Aux changements de conformation dynamiques évoqués ci-dessus, s’ajoutent divers modes de régulation de l’activité kinase (Hunter 1987; Kornev and Taylor 2010) :

 Des modulations par MPT, principalement par phosphorylation, dans la boucle catalytique, dans la boucle de la triade de glycines ou ailleurs dans le domaine catalytique, induisent des changements conformationnels et peuvent donc activer ou inhiber l’activité kinase (Doerig et al. 2015).

 Certaines kinases, comme la kinase à S/T PKA ou la kinase à Y BTK (Bruton’s Tyrosine Kinase), comportent des domaines de régulation en amont et en aval du domaine kinase et qui sont capables d’interagir avec ce dernier pour le stabiliser, soit en conformation active soit en conformation inactive (Taylor et al. 2012; Q. Wang et al. 2015). D’autres kinases forment des complexes avec des partenaires protéiques. C’est le cas de la kinase à S/T mTOR (mammalian Target Of Rapamycin) (Chao and Avruch 2019). La force des interactions mises en place entre une kinase et ses différents partenaires, les variations de l’expression de ces derniers au cours du cycle cellulaire, les modulations de leur structure et de leur capacité d’interaction avec la kinase par MPT sont tous autant de facteurs qui modulent la formation de complexes protéiques et, donc, de l’activité kinase.

 Certaines kinases sont dépendantes de cofacteurs spécifiques leur permettant d’adopter une conformation ‘ON’. C’est le cas de la PKA (qui est cAMP-dépendante), des kinases cycline- dépendantes (CDK), ou encore des kinases calcium et/ou calmoduline-dépendantes (CDPK), par exemple (Morgan 1995; Pérez-Gallegos et al. 2014; Simon, Huart, and Wilmanns 2015).
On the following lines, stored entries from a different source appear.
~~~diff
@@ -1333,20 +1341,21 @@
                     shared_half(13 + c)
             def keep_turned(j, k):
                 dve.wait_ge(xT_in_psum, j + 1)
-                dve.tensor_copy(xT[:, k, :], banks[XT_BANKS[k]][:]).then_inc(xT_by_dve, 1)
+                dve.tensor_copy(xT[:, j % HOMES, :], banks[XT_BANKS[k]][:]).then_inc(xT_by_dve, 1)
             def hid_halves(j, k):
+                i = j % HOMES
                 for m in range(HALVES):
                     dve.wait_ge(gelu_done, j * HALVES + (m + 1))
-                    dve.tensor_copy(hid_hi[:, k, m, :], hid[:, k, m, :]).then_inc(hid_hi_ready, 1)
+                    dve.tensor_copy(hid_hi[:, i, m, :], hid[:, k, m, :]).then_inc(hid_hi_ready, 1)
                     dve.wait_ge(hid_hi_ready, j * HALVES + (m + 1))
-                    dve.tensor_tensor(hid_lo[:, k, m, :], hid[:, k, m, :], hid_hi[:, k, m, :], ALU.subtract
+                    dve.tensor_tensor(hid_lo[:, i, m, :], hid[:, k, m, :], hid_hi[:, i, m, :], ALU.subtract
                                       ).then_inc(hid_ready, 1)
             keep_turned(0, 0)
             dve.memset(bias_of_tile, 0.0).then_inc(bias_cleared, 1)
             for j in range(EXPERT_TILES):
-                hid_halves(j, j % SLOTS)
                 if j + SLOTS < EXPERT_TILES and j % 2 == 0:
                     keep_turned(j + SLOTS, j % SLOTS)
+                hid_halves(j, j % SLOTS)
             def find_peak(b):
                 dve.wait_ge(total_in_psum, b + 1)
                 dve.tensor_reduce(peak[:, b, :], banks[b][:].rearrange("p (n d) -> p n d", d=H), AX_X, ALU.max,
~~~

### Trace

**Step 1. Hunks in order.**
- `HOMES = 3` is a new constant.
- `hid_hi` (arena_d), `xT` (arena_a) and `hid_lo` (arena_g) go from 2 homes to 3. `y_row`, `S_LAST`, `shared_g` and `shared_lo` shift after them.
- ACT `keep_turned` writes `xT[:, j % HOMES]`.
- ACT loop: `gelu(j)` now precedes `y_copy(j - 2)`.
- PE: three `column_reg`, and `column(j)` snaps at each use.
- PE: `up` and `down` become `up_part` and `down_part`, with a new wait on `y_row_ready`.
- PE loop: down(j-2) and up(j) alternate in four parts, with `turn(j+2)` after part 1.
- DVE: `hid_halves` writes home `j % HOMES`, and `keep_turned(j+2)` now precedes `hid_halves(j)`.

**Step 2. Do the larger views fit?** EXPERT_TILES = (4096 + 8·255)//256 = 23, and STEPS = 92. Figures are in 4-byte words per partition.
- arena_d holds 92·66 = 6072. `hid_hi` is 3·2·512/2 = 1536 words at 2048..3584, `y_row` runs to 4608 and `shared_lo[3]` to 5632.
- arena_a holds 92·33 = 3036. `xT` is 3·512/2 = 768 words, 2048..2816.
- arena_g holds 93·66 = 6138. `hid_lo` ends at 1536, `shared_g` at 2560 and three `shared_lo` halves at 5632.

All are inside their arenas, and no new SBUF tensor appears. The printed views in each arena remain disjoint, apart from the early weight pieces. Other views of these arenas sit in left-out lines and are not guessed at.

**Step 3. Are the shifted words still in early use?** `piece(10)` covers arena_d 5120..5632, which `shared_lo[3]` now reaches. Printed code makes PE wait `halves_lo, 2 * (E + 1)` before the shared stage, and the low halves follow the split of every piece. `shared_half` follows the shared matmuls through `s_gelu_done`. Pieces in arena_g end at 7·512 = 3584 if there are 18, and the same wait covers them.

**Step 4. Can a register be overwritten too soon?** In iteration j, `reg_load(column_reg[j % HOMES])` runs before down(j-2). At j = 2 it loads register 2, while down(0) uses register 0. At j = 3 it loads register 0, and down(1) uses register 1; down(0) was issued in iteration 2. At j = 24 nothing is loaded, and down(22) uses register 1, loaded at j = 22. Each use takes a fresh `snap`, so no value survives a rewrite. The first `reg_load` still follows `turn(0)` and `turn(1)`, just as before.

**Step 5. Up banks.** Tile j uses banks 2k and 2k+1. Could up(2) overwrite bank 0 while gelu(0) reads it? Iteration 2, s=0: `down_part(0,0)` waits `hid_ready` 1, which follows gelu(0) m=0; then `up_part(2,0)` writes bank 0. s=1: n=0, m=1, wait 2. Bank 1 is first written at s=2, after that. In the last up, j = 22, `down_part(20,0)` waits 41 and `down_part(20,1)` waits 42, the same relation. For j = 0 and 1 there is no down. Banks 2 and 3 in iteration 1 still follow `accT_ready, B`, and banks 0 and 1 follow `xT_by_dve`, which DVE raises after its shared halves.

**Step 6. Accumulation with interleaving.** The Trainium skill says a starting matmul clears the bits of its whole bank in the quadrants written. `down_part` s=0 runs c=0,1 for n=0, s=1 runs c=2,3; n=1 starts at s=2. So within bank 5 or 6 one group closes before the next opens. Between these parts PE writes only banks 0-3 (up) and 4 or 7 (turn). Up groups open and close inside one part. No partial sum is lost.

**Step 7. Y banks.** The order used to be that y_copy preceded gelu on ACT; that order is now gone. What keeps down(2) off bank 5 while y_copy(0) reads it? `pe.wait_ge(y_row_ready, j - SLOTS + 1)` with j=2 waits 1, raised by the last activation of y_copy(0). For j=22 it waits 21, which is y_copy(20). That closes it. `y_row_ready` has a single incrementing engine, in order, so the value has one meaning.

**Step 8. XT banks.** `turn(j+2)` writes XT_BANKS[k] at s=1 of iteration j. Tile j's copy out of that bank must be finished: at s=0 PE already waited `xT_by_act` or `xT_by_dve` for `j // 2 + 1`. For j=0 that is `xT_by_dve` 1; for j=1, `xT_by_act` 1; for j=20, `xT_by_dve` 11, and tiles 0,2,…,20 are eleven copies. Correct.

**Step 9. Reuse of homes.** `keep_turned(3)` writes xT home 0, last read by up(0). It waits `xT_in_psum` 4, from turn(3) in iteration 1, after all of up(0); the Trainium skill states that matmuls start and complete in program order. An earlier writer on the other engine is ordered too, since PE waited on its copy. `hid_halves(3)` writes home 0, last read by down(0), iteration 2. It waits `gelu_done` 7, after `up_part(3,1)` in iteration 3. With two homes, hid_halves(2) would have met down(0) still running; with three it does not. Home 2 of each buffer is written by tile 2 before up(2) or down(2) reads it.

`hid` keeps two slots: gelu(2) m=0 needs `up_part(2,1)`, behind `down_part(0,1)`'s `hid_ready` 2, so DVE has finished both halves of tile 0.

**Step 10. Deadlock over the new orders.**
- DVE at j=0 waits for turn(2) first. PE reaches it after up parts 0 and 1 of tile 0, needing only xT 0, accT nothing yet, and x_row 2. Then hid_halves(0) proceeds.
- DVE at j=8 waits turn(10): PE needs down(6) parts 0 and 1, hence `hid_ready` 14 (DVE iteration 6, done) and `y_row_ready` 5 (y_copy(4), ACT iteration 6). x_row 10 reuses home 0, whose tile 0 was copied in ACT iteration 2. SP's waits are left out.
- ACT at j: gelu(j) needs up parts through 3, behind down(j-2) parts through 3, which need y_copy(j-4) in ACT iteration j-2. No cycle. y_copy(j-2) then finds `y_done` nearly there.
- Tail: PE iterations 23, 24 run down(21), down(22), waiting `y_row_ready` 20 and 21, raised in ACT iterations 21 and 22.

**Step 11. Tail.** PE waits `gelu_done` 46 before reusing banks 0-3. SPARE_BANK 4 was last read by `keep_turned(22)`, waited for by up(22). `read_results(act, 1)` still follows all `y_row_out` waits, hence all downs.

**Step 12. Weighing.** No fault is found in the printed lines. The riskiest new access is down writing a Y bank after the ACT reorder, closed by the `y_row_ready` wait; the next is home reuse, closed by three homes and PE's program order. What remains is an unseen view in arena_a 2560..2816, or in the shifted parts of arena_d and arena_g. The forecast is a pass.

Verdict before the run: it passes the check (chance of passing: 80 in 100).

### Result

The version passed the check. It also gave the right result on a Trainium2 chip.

La présence de ces cofacteurs active la kinase suivant les mêmes processus que ceux décrits aux deux points précédents.

 La présence et la quantité de substrat(s) à phosphoryler peut également impacter l’activité kinase. En effet, les kinases ciblent un nombre de substrat(s) plus ou moins limité (Taylor and Kornev 2011). Elles possèdent donc des modes de reconnaissance de leur substrat (en général 3 acides aminés en amont et 3 en aval du site à phosphoryler) plus ou moins précis (i.e. des résidus spécifiques et/ou enfouis) selon leur spécificité de substrat (Kobe et al. 2005; Turk 2008). En fonction des kinases, la reconnaissance du substrat peut induire des changements de conformation suffisants pour l’activation du site catalytique et l’accommodation de l’ATP. Dans d’autres cas, c’est l’inverse qui se produit (Taylor and Kornev 2011).

Les points abordés au cours de ce chapitre démontrent la plasticité des domaines kinases, la diversité des modes de régulation de leur activité, alors qu’elles présentent globalement toutes le même cœur catalytique (Huse and Kuriyan 2002).